When Sam and Charlie arrive in Dubai, Sam acts as chaperone during a night out, only to discover Charlie’s adventures seem less seedy than Weaver had conveyed . . . until their last night in town, that is, when Charlie drags Sam to the York Club, a bar and brothel. At the club, Charlie disappears with a prostitute into the building’s bowels, only to turn up murdered in one of the club’s offices within the hour.

When Sam falls under suspicion, detective Anwar Sharaf comes to his aid. Sharaf is assigned to investigate fellow officers purported to be working with Russian mobsters, including the one investigating Charlie’s murder, Lt. Hamad Assad. When Sharaf sees Sam is innocent and suspects Assad is connected to the crime, he follows Sam into a rabbit hole of murder, mobsters and madams of ill repute.

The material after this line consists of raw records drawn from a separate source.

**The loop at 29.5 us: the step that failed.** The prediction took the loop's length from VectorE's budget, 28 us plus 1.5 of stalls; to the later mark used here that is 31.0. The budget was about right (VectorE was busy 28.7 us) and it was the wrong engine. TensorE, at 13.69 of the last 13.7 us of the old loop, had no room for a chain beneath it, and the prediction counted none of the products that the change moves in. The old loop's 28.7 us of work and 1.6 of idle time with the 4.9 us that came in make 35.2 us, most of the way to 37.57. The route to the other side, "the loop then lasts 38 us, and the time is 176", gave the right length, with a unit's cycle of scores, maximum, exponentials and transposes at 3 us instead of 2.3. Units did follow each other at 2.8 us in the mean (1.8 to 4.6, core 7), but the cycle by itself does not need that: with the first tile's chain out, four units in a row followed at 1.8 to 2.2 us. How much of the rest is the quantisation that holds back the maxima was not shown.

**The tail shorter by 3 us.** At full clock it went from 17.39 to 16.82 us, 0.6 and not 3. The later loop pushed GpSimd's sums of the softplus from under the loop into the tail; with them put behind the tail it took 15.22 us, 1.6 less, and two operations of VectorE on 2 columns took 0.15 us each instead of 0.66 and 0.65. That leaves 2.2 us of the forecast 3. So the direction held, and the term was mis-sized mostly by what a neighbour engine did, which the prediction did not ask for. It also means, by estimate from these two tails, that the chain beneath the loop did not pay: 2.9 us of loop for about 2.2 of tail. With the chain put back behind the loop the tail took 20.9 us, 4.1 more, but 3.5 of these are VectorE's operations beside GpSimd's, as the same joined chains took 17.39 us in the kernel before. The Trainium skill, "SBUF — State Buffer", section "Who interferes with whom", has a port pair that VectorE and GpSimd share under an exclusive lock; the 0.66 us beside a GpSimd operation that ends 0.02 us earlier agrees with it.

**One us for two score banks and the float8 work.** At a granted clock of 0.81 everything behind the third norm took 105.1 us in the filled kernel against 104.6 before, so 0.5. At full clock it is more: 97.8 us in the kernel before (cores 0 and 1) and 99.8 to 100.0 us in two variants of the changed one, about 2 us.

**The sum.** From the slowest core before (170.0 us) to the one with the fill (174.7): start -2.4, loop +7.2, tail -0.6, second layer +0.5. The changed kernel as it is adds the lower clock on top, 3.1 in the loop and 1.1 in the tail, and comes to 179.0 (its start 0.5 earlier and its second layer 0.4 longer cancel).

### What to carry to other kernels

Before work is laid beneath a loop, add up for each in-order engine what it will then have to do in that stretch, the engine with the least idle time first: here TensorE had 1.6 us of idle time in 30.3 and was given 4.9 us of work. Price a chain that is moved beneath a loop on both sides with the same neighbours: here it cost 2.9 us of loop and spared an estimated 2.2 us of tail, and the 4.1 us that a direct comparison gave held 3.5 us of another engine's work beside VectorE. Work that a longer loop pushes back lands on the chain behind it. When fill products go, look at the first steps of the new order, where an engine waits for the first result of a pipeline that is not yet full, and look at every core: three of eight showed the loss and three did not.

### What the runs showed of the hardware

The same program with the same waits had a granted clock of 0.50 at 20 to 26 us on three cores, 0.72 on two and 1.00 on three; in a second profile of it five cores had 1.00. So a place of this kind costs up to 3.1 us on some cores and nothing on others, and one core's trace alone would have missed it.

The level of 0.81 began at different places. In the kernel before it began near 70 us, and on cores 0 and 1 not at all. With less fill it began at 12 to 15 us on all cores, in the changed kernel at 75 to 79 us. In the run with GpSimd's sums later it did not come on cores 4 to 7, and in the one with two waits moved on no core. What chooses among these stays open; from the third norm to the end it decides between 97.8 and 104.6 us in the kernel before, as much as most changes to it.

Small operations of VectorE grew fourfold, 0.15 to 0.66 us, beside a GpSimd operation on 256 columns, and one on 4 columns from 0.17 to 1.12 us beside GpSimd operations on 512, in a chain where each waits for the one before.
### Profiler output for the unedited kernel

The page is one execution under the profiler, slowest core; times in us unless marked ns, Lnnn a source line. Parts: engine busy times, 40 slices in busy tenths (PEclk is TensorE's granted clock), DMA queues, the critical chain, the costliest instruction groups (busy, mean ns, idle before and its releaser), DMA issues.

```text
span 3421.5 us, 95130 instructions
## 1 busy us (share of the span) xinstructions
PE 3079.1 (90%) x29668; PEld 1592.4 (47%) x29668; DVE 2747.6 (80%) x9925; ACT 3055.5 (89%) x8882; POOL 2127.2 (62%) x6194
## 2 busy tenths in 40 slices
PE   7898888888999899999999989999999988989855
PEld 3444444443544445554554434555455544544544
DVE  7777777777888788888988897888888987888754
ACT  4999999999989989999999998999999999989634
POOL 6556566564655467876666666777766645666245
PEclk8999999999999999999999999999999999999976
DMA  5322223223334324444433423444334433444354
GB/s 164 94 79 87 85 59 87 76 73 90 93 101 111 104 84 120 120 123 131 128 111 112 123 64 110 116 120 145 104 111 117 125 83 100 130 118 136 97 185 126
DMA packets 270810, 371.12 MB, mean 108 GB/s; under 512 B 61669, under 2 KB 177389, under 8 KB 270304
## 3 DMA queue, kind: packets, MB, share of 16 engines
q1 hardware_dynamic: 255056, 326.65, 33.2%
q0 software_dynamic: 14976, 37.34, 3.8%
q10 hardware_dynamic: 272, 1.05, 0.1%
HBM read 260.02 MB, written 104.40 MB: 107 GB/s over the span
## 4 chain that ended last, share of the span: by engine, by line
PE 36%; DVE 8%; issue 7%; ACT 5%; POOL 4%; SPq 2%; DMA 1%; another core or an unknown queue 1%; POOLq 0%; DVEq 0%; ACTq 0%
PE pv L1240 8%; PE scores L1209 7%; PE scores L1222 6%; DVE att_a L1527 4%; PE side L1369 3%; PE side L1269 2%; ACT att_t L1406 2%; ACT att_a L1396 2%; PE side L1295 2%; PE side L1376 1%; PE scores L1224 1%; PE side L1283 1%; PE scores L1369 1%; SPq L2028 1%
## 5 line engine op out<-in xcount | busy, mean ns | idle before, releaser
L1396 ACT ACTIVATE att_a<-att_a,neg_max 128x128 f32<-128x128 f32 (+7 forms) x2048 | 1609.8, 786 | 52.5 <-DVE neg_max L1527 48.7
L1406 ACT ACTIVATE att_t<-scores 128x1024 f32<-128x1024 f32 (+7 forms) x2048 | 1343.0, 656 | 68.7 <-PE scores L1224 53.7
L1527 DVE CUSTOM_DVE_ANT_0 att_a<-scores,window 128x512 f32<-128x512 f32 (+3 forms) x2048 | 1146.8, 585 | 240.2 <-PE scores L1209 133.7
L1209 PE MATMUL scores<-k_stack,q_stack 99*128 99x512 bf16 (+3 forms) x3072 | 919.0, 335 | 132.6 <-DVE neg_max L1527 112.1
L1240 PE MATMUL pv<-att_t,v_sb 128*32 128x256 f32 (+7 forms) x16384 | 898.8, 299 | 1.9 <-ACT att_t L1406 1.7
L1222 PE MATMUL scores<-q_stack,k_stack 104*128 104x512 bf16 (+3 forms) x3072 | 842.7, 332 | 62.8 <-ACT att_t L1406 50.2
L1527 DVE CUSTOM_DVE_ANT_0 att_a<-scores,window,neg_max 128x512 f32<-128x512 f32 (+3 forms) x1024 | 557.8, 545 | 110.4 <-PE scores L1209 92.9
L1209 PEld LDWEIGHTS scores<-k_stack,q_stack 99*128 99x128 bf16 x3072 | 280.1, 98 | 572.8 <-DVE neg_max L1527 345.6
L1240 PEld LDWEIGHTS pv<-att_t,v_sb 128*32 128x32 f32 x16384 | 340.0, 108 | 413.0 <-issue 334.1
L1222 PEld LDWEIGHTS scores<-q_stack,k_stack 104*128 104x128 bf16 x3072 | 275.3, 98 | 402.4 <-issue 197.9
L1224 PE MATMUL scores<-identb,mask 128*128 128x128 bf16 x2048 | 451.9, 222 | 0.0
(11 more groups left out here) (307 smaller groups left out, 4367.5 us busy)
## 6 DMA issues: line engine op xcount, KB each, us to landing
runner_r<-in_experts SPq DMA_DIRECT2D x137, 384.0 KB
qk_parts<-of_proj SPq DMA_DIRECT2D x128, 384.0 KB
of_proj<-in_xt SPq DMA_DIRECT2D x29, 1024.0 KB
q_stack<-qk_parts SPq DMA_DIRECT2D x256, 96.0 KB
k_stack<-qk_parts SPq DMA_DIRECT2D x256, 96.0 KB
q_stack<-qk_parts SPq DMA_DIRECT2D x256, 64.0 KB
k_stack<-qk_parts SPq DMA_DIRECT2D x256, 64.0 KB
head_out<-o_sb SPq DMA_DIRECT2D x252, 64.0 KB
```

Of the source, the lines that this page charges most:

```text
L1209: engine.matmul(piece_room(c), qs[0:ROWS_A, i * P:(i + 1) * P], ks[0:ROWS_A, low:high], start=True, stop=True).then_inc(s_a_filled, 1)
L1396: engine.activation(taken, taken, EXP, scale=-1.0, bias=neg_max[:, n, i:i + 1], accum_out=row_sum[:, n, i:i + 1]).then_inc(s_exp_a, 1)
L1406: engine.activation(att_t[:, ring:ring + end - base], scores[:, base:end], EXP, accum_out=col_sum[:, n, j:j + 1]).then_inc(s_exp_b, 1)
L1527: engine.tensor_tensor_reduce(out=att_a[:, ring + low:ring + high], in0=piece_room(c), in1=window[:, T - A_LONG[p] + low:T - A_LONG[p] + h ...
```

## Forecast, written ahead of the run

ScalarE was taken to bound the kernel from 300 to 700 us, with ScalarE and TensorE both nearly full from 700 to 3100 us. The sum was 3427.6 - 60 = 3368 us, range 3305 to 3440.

After the first body drops, Fesperman delivers standard thriller fare: crooked cops, double-crosses, chases, evasions and narrow escapes. However, he enhances and elevates the story with his exotic setting; clearly Fesperman’s travels in the Persian Gulf—he was a reporter during the first Gulf War—have played a huge role in shaping this novel. Dubai, seen through Sam’s eyes, is as alien as a sci-fi spaceport: a city set in an exotic desert landscape, where tourists visit its bustling malls and bundle up to ski on artificial snow. Layover in Dubai primarily succeeds because of its setting, an alien culture expertly presented; but Sam, an average Joe rather than spy or detective, whose only resources are his wits and Sharaf’s considerable help, also adds to its charm. This is a fast-paced thriller that’s perfect for adrenaline junkies looking for a satisfying read to keep them on their toes.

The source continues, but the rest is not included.